第36节

沈氏泣声立止,咬着唇。

裴元惜收回视线,道:“李姨娘如何为恶暂且不说,她一生费心谋划为的都是元君。你且看这些日子以来,元君可有提过她一个字。对自己的生母尚且如此无情,你真当她对你是纯粹的母女之情吗?”

沈氏呆了,脸上犹有泪痕。

如兰…一想到这个名字,她就好恨。

元君…确实有些让她失望。

“我…我知道。你放心,等过些日子我就让她搬出轩庭院。”她像是下定决心般,狠狠心肠。

“我并非执意让你赶她走,而是我担心你。无论我们亲不亲近,你始终是我的亲生母亲,我不希望你被人欺骗,更不希望你错信他人。”

“不…不会的,母亲错信别人一次已经是后悔终身,不可能再被人…”

“母亲,你确定吗?”裴元惜认真地看着她。

她从自己亲生女儿的瞳仁清晰看到自己的影子。一种莫名的恐慌席卷而来,整个人像是被冻僵。

“母亲,我有一事特别不解。”裴元惜就这么望着她,那双清如水的眸令人瞧不真切,“按劳妈妈所说,当年是她抱我去李姨娘那里,也是她抱我离开的。难道刚出生的孩子都生得一个模样吗?为何她没有察觉自己抱走的孩子不是我?”

沈氏闻言,顿时心跳忽停。

第35章 打脸

劳妈妈被杖责三十,眼下正在自己的屋子里养伤。一般世家主母跟前最得重用的老妈妈,屋子里都会分派一个服侍的小丫头。

那小丫头端水送饭忙进忙出,大气都不敢出一个,很是惧怕劳妈妈。

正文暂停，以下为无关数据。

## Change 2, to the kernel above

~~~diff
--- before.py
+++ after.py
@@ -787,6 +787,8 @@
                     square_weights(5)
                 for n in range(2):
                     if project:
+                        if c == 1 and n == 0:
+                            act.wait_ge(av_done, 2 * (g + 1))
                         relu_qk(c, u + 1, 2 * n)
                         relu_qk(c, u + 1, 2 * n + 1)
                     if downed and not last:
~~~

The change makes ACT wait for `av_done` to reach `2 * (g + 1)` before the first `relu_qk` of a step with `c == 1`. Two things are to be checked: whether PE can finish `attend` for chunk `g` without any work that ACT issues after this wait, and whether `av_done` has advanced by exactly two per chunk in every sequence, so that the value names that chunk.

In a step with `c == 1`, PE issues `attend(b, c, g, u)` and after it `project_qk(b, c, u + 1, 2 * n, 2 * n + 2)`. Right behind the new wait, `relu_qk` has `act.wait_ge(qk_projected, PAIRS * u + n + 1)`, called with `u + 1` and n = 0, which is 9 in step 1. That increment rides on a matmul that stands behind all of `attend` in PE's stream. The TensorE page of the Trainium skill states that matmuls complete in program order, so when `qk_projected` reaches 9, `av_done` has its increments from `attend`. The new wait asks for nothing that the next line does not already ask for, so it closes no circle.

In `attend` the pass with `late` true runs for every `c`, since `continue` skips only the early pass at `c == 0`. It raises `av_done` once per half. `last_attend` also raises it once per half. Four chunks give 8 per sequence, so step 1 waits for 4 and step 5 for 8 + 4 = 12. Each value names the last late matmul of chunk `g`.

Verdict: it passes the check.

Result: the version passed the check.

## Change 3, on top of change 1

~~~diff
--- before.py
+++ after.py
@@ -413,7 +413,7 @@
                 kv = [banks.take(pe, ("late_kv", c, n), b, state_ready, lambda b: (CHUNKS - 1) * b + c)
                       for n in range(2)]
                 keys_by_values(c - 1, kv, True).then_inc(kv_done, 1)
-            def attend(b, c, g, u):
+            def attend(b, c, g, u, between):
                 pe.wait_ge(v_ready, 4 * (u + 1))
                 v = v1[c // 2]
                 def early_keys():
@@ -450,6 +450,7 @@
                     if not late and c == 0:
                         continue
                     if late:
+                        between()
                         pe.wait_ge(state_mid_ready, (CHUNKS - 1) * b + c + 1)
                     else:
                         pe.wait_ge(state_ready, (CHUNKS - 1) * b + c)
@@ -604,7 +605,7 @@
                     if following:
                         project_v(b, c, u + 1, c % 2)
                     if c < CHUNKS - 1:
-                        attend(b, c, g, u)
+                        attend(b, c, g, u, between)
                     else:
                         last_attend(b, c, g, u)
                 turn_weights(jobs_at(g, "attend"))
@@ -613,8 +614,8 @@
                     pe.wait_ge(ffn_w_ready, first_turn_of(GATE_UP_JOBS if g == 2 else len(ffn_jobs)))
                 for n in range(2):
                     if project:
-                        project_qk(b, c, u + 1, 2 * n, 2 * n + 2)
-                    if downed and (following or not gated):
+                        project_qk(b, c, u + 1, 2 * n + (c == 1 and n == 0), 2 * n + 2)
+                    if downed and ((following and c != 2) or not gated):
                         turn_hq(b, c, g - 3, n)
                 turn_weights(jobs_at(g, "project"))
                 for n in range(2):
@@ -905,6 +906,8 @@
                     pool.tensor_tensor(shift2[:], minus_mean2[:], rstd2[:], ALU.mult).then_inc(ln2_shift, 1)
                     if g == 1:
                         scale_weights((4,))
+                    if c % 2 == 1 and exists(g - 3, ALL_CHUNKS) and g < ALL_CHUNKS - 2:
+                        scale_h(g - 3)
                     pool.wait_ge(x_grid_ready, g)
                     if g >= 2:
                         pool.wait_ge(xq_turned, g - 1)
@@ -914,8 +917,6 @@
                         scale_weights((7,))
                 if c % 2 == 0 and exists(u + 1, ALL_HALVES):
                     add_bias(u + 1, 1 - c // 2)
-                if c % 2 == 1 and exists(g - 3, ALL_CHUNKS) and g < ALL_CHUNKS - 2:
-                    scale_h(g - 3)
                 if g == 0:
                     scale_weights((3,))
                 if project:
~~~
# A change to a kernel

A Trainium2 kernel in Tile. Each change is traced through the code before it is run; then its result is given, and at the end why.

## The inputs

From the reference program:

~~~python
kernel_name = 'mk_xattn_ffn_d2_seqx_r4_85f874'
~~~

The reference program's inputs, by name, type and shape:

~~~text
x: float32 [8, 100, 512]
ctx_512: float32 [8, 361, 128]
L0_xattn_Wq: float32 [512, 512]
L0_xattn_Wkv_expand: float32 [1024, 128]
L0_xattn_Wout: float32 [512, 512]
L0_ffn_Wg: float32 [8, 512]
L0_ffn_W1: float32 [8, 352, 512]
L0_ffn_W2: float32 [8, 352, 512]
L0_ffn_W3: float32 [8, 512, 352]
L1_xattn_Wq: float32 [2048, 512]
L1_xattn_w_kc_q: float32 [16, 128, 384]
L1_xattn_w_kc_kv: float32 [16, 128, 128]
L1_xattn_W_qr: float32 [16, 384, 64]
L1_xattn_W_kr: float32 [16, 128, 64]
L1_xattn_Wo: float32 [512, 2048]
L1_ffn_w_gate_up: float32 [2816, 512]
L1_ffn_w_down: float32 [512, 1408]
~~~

劳妈妈是自梳女,在夫人面前最是得脸面。

三十杖不可谓不重,她眼下只能趴睡在床上。床头伸手就能够着的小柜上,摆放着一应点心果子。

桐漆的家具什儿,屏风摆件橱柜桌几一应俱全。瞧着这讲究的样儿,寻常富户人家的大太太也不过如此。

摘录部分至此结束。